It seems not every governor can produce a traffic jam
Gov. Dannel P. Malloy once called himself the “anti-Christie,” a gibe at New Jersey Gov. Chris Christie. Now, his staff has produced the anti-Bridgegate: That’s when you count on a traffic jam, and it doesn’t happen.
Malloy held a press conference Tuesday at a spot picked for its view of a single-lane on-ramp to the Charter Oak Bridge in Hartford that reliably backs up onto I-91, perfect to illustrate why he has made transportation infrastructure a priority.
The governor announced that a project in 2018 will “construct two lanes of traffic to get onto the bridge, as opposed to the one lane that is currently causing such a big problem.”

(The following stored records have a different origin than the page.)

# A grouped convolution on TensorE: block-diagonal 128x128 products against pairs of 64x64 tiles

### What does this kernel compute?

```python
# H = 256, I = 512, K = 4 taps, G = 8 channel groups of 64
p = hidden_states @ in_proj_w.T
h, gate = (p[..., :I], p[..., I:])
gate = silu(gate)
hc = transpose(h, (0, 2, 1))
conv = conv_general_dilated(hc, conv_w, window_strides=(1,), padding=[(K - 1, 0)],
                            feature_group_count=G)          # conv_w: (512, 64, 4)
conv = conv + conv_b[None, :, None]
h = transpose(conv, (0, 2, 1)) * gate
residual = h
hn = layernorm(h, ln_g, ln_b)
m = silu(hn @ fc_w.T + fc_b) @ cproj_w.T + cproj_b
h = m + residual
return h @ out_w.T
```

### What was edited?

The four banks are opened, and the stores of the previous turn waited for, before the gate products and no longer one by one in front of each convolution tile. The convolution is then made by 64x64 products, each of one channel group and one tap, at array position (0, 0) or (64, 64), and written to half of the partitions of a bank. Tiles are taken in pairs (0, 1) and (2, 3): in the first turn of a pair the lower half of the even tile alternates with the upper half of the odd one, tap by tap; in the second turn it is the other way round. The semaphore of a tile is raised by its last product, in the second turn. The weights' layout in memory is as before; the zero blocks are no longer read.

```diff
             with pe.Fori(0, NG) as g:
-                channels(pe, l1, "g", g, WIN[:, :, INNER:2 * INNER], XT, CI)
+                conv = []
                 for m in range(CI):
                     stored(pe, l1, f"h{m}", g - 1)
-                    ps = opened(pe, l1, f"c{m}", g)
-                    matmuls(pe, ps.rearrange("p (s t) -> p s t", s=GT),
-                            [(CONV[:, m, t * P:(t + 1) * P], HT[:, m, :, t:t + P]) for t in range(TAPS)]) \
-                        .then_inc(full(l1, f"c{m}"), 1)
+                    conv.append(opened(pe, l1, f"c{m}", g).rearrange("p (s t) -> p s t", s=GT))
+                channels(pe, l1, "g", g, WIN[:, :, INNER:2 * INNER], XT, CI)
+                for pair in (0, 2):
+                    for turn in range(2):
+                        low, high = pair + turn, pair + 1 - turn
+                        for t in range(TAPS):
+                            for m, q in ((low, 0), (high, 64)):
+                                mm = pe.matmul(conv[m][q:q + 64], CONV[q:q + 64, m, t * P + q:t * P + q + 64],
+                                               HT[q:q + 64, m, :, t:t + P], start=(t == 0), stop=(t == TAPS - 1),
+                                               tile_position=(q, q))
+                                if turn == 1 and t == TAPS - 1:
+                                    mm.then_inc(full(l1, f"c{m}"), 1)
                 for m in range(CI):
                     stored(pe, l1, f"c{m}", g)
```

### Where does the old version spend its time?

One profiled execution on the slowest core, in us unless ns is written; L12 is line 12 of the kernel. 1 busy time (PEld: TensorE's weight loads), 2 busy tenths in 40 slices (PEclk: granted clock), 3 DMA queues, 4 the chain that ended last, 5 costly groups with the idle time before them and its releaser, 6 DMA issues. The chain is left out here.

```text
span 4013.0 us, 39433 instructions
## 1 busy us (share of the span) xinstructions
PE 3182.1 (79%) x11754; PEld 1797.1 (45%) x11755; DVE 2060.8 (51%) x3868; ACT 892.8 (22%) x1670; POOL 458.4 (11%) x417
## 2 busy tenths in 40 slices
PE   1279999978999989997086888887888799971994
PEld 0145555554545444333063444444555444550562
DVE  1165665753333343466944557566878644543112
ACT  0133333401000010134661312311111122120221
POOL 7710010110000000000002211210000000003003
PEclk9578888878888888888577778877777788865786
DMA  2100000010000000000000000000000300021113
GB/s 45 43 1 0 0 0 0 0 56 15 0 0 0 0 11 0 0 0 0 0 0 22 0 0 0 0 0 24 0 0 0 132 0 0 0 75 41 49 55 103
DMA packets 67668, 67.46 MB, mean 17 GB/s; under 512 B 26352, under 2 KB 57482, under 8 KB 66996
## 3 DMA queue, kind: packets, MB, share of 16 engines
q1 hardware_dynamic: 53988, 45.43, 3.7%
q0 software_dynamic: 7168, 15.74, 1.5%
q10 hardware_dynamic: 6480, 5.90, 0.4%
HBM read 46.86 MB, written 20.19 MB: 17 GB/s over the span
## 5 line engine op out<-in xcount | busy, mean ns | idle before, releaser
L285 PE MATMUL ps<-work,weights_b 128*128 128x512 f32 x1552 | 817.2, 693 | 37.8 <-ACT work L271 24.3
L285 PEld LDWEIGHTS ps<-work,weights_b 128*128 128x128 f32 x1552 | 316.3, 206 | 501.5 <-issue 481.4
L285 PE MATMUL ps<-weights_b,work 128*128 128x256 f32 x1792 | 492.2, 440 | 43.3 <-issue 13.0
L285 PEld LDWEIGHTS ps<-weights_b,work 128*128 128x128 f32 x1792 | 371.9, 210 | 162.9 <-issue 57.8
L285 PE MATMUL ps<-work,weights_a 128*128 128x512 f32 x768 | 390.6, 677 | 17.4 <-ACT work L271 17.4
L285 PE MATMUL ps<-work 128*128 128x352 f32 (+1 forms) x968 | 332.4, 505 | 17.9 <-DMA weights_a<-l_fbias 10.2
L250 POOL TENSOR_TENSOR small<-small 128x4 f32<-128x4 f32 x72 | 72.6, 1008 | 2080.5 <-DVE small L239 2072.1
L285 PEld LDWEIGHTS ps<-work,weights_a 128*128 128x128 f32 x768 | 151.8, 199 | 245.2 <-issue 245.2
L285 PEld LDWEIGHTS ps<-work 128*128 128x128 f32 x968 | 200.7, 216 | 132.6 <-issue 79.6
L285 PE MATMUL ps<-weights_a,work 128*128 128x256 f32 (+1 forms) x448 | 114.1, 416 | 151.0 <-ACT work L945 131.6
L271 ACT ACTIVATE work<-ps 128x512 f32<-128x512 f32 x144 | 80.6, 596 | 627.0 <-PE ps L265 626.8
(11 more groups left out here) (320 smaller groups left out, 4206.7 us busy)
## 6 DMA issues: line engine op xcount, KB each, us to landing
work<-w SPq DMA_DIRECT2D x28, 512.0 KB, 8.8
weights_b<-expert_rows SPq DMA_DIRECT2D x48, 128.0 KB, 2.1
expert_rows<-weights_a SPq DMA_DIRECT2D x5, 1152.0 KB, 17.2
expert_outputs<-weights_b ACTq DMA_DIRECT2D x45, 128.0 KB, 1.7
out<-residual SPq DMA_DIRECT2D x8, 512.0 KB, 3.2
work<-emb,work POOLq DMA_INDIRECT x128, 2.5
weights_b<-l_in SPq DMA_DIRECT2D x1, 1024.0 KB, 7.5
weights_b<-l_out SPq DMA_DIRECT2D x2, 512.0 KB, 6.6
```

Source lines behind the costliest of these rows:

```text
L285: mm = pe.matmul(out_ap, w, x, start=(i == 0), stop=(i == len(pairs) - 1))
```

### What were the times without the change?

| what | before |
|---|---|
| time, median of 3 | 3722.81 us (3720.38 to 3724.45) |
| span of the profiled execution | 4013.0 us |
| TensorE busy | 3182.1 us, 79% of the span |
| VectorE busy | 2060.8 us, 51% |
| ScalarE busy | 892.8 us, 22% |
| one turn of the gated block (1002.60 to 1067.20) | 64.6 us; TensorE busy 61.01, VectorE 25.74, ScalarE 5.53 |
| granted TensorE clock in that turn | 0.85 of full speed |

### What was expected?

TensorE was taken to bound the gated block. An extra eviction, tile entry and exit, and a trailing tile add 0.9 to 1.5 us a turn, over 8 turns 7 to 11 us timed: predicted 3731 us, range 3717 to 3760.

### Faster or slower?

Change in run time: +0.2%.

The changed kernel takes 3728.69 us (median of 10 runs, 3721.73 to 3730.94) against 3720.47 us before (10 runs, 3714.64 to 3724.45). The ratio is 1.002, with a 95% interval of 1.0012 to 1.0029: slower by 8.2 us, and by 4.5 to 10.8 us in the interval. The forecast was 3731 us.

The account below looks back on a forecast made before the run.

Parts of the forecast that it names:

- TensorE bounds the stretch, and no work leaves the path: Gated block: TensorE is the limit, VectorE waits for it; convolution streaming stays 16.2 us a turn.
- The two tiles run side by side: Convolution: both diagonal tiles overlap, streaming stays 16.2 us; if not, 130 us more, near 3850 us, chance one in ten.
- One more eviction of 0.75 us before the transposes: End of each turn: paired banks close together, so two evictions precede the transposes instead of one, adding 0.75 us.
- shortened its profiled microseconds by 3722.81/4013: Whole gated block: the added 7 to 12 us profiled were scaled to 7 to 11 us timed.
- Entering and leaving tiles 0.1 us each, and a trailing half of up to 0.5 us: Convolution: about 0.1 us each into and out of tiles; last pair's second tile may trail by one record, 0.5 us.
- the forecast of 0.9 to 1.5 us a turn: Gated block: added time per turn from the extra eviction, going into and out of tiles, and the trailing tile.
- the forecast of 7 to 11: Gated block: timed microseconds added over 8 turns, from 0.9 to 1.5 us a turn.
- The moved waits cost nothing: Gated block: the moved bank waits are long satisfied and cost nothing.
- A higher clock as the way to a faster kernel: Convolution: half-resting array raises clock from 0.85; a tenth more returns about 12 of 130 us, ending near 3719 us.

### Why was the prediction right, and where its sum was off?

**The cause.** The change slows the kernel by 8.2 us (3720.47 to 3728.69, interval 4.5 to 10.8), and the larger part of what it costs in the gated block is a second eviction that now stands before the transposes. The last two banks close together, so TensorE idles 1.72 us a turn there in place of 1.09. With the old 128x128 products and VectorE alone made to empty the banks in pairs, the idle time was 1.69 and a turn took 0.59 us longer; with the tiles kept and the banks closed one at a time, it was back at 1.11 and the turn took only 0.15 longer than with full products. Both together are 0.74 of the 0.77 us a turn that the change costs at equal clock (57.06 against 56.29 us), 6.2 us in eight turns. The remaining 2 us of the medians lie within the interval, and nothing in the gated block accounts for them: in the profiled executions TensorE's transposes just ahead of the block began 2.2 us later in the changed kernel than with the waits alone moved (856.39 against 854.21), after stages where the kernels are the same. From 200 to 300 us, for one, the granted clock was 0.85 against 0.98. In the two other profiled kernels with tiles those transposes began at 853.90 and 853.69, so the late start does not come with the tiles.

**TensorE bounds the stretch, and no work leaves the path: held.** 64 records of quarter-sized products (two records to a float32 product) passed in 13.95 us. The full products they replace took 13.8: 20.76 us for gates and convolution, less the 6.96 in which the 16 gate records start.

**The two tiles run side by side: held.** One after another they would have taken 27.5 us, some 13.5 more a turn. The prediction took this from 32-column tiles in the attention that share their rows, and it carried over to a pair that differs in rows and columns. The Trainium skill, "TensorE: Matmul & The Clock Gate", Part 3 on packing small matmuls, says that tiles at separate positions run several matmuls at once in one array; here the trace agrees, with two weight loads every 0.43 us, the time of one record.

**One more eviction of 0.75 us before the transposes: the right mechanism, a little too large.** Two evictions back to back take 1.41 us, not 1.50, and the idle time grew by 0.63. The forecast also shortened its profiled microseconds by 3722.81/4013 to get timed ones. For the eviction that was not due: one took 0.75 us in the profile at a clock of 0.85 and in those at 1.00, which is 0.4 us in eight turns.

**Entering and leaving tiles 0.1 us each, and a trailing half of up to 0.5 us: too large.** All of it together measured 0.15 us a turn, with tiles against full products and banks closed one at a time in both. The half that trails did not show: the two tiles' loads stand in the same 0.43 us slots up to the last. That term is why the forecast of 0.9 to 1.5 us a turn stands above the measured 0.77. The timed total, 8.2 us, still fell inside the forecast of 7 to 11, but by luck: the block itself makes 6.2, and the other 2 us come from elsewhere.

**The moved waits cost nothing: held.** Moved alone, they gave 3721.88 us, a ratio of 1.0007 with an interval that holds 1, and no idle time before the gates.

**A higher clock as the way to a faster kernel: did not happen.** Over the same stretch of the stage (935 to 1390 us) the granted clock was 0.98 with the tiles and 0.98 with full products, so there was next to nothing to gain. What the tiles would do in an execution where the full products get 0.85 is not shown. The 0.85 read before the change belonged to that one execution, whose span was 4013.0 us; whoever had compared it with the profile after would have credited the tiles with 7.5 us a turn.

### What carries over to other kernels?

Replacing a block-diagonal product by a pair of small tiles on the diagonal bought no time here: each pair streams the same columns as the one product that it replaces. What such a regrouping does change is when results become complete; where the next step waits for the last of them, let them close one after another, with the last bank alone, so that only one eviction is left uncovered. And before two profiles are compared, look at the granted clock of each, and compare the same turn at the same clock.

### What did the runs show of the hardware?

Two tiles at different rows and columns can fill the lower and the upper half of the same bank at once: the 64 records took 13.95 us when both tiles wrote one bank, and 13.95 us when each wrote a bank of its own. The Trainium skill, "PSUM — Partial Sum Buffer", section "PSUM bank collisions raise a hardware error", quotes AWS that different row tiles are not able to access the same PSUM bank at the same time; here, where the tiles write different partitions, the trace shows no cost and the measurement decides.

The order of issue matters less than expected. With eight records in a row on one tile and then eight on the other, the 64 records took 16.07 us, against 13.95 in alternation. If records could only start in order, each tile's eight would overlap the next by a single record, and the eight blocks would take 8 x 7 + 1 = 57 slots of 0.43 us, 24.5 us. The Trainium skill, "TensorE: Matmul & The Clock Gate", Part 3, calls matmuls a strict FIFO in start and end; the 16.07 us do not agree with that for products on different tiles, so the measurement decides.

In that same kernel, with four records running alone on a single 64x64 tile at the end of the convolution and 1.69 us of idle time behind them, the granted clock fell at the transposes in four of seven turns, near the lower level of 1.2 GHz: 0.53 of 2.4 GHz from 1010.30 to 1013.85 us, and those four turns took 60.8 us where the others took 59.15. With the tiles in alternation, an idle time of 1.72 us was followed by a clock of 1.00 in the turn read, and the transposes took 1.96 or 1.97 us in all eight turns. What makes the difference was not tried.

“Except today,” muttered a state employee.
The ramp was clear.
Malloy shrugged off the unusual absence of a traffic jam at Exit 29, where motorists leave I-91 north to cross the Connecticut River and connect with I-84 east.
“I have to tell you about three weeks ago I came by this section, where it was backed up — and it can go as far back as Wethersfield,” Malloy said.
On that day, Malloy said, he witnessed three accidents. Eighty-eight accidents are reported there annually. On some days, the traffic backs up 1.4 miles to the Wethersfield Cove.
Malloy, who was on the second day of a road show promoting last week’s passage of a budget that sets aside a half-point of the sales tax for transportation, said he favors protecting the new revenue in a “lockbox.”
Statutory limits on how funds can be spent can be overridden by subsequent legislatures, but the governor said a state law would be helpful until a constitutional amendment can be passed.
The General Assembly is returning in special session later this month, but the call of the session does not include consideration of a lockbox.
Malloy said he intends to ask legislative leaders to broaden the call of the special session.